Assets are often only measured on cost budgets and oil production. They have seldom any incitements to try out new technology to the benefit of the whole oil company. From this perspective, they will sub optimize.

Our lesson is that the asset must come in very early, before defining the design basis for the technology development. Both so that you can verify that high specification components are required and that they get the right specification compared to what it cost to develop.

Another lesson is the definition of what is qualified is something each oil company has its own definition of. This is complicated when developing technolohy, as it is not known to what standard components should be tested against. Everybody understands that it is not possible to test each component according to each oil companies “standard”. In the SPC the process of harmonizing the four companies views on this issue has been very challenging and the result is very promising. One critical issue has been in the reliability of each component and system. Traditionally systems have a high failure rate the first few months before it stabilize at a low level before it increases again with ageing. In SPC we have made qualification, test and Quality Assurance procedures to make sure that with 98% certainty there will be no critical failures the first 2 years of operation (Maintenance Free Operating Periods). This is a new way of handling risk. Another aspect in the cooperation is how do two competitors like ABB & AkerKværner work in order to develop new technology. This part has worked very well. Once it is established what each company is responsible for and what should be done 100% jointly (like sand management), cooperation runs smoothly. There where some natural skepticism in the beginning when everybody is careful not giving information about core technology, but once trust was won, true cooperation spirit was achieved. Another pre requisite for the SPC cooperation was that all parties agreed to that the technology should belong to the industry and not be part owned by the oil companies. This applies for technology where ABB & AkerKværner already had established the fundamental technology which new solutions are based on.

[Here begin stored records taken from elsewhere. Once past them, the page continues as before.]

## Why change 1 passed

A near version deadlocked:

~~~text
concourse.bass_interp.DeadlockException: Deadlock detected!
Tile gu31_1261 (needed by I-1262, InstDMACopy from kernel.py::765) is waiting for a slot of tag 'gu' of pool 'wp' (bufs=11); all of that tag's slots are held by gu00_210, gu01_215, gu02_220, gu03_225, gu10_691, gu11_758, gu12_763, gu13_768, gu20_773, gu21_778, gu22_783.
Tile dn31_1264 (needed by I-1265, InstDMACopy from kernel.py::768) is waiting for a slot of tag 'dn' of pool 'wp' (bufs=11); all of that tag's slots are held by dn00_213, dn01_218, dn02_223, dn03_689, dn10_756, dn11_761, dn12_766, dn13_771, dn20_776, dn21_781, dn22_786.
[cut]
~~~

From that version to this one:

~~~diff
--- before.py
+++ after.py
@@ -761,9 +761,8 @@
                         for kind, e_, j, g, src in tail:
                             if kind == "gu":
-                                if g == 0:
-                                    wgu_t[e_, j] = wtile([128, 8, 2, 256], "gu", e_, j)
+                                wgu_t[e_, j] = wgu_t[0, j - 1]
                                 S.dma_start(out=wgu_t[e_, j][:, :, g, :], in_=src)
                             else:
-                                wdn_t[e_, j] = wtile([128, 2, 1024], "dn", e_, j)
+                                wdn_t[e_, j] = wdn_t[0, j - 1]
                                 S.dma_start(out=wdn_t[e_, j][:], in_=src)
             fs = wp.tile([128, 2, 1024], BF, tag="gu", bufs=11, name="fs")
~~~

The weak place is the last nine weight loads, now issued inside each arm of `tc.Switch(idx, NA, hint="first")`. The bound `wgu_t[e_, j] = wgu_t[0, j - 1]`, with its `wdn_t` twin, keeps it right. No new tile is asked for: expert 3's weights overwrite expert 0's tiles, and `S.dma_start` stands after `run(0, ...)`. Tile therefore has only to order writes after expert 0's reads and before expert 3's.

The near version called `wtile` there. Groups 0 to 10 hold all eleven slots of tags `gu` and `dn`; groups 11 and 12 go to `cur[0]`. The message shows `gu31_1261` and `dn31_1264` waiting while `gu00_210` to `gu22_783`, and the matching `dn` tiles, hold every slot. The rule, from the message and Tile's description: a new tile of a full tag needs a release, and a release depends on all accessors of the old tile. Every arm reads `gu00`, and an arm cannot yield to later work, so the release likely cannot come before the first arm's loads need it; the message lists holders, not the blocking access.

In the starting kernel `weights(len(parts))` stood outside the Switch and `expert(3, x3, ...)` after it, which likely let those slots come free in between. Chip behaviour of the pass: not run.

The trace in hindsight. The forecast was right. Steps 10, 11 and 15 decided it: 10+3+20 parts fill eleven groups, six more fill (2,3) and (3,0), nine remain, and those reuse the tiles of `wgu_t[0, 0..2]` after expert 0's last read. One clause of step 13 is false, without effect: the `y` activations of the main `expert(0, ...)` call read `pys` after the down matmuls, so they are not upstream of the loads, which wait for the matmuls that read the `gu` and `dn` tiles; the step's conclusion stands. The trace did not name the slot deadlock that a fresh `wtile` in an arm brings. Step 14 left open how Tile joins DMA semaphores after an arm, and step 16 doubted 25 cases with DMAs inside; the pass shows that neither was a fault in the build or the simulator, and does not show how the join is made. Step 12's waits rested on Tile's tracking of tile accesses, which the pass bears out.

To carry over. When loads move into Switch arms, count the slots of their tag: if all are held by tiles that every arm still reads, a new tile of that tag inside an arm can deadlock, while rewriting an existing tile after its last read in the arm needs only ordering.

Research has been done in the field of how long time products take from an idea to commercial success in different industries. Results from this shows that the oil & gas market is among the slower to adopt new technology. There are several reasons to this. The most important is probably a very conservative industry. On the other hand this puts higher demand on the supplier industry to focus R&D activity products that easily can demonstrate economic benefits for the operators. In this area both oil companies and supplier industry should work closer. The SPC collaboration is an example of market driven technology development to be followed by others when high innovation level is required and no part is very dominant technology wise. Its success (from all parties perspective) depends on that deliveries takes place. This is planned for in 2007. Several new components are under development and will enhance the functionally of subsea processing on different applications.